High-dimensional fiber based quantum key distribution with twisted photons

Quantum key distribution (QKD), a branch of Quantum Communications (QCs), provides ultimate security based on quantum mechanics laws [1,2]. Essential challenges of most QKD systems are the relatively short propagation distances and the low transmittable bit rates. A fundamental way to overcome these issues is represented by high-dimensional (HiD) quantum states, which allow increased information capacity and higher robustness against channel noise.
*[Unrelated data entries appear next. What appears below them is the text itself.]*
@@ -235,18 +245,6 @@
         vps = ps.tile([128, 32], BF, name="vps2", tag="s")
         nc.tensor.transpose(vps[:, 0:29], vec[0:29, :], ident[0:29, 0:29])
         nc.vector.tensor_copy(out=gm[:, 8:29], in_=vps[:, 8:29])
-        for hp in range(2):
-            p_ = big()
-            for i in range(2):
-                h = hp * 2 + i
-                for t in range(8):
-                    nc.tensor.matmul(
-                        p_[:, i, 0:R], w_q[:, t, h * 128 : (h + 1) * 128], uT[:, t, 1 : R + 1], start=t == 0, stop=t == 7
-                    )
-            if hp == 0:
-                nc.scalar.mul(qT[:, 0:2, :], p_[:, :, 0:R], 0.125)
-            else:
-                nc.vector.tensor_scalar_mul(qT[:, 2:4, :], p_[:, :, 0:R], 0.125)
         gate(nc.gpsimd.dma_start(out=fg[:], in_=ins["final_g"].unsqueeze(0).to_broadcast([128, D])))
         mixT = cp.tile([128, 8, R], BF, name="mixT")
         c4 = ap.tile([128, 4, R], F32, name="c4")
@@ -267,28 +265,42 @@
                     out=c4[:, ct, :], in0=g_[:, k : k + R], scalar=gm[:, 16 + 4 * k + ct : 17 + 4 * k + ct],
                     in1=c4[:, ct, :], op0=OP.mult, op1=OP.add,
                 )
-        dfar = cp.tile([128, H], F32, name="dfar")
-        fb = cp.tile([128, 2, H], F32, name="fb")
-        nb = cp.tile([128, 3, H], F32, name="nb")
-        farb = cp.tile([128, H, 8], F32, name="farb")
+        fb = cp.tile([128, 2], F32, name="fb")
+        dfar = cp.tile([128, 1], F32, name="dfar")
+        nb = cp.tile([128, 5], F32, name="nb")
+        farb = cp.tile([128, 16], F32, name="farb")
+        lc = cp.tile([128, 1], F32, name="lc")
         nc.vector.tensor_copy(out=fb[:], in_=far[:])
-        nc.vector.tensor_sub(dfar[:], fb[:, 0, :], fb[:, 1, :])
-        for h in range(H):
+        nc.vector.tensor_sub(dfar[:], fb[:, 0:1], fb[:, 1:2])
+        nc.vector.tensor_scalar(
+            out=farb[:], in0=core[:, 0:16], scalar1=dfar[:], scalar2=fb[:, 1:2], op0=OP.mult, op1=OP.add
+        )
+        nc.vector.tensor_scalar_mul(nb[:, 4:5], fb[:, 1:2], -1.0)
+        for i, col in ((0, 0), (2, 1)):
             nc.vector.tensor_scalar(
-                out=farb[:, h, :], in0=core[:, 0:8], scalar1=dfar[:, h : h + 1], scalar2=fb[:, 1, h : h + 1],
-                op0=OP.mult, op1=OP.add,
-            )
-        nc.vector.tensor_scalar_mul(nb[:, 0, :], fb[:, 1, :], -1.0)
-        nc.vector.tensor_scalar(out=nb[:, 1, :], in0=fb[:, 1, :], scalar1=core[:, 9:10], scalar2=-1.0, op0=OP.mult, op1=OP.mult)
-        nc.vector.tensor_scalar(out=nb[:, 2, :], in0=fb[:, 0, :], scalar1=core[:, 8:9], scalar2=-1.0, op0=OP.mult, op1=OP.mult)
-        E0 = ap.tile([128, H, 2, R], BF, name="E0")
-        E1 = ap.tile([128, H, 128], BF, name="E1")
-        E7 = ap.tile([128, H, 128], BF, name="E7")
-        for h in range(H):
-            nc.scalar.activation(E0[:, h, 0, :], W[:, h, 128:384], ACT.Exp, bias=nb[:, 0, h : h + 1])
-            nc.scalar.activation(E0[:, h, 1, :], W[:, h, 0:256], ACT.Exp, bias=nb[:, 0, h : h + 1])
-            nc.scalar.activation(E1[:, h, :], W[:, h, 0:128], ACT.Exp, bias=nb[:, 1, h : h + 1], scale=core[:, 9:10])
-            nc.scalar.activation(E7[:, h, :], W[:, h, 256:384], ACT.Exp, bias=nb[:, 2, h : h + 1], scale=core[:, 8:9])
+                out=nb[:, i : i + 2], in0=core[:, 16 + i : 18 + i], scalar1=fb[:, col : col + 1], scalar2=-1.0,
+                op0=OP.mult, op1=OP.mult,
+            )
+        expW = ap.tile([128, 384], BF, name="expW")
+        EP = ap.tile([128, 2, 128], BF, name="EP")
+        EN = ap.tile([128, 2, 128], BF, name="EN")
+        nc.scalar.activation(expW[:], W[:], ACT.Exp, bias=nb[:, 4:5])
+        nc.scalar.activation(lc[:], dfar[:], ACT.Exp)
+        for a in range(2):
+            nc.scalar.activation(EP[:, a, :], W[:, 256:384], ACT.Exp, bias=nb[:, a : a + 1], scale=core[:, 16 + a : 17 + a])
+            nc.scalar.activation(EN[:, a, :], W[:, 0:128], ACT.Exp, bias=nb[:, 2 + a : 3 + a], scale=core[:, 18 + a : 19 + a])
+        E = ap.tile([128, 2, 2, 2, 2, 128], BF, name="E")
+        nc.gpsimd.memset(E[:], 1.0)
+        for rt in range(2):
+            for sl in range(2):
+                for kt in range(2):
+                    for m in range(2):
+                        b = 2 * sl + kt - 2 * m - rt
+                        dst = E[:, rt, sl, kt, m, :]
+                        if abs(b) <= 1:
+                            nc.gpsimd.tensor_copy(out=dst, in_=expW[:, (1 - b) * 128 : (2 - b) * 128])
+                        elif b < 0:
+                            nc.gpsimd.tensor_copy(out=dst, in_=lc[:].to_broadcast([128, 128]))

This higher information efficiency has the benefit of increasing the robustness to channel noise, resulting in an increased error threshold [3–5]. The generation, transmission and detection of high-dimensional quantum states is very challenging and only a few experimental realizations have been achieved for Hi-D QC protocols [6,12]. Using the orbital angular momentum (OAM) of light is promising, as it provides a natural discrete Hi-D basis for quantum states [13]. However, OAM fiber transmission with more than two modes has only been used for classical communication so far [14]. We experimentally demonstrate the first transmission of Hi-D quantum states, encoded in four OAM modes and their superposition, over a 1.2 km long OAM fiber, by implementing a real-time decoy-state Hi-D QKD protocol, demonstrating the highest secret key rate and the longest transmission distance presented to date [15].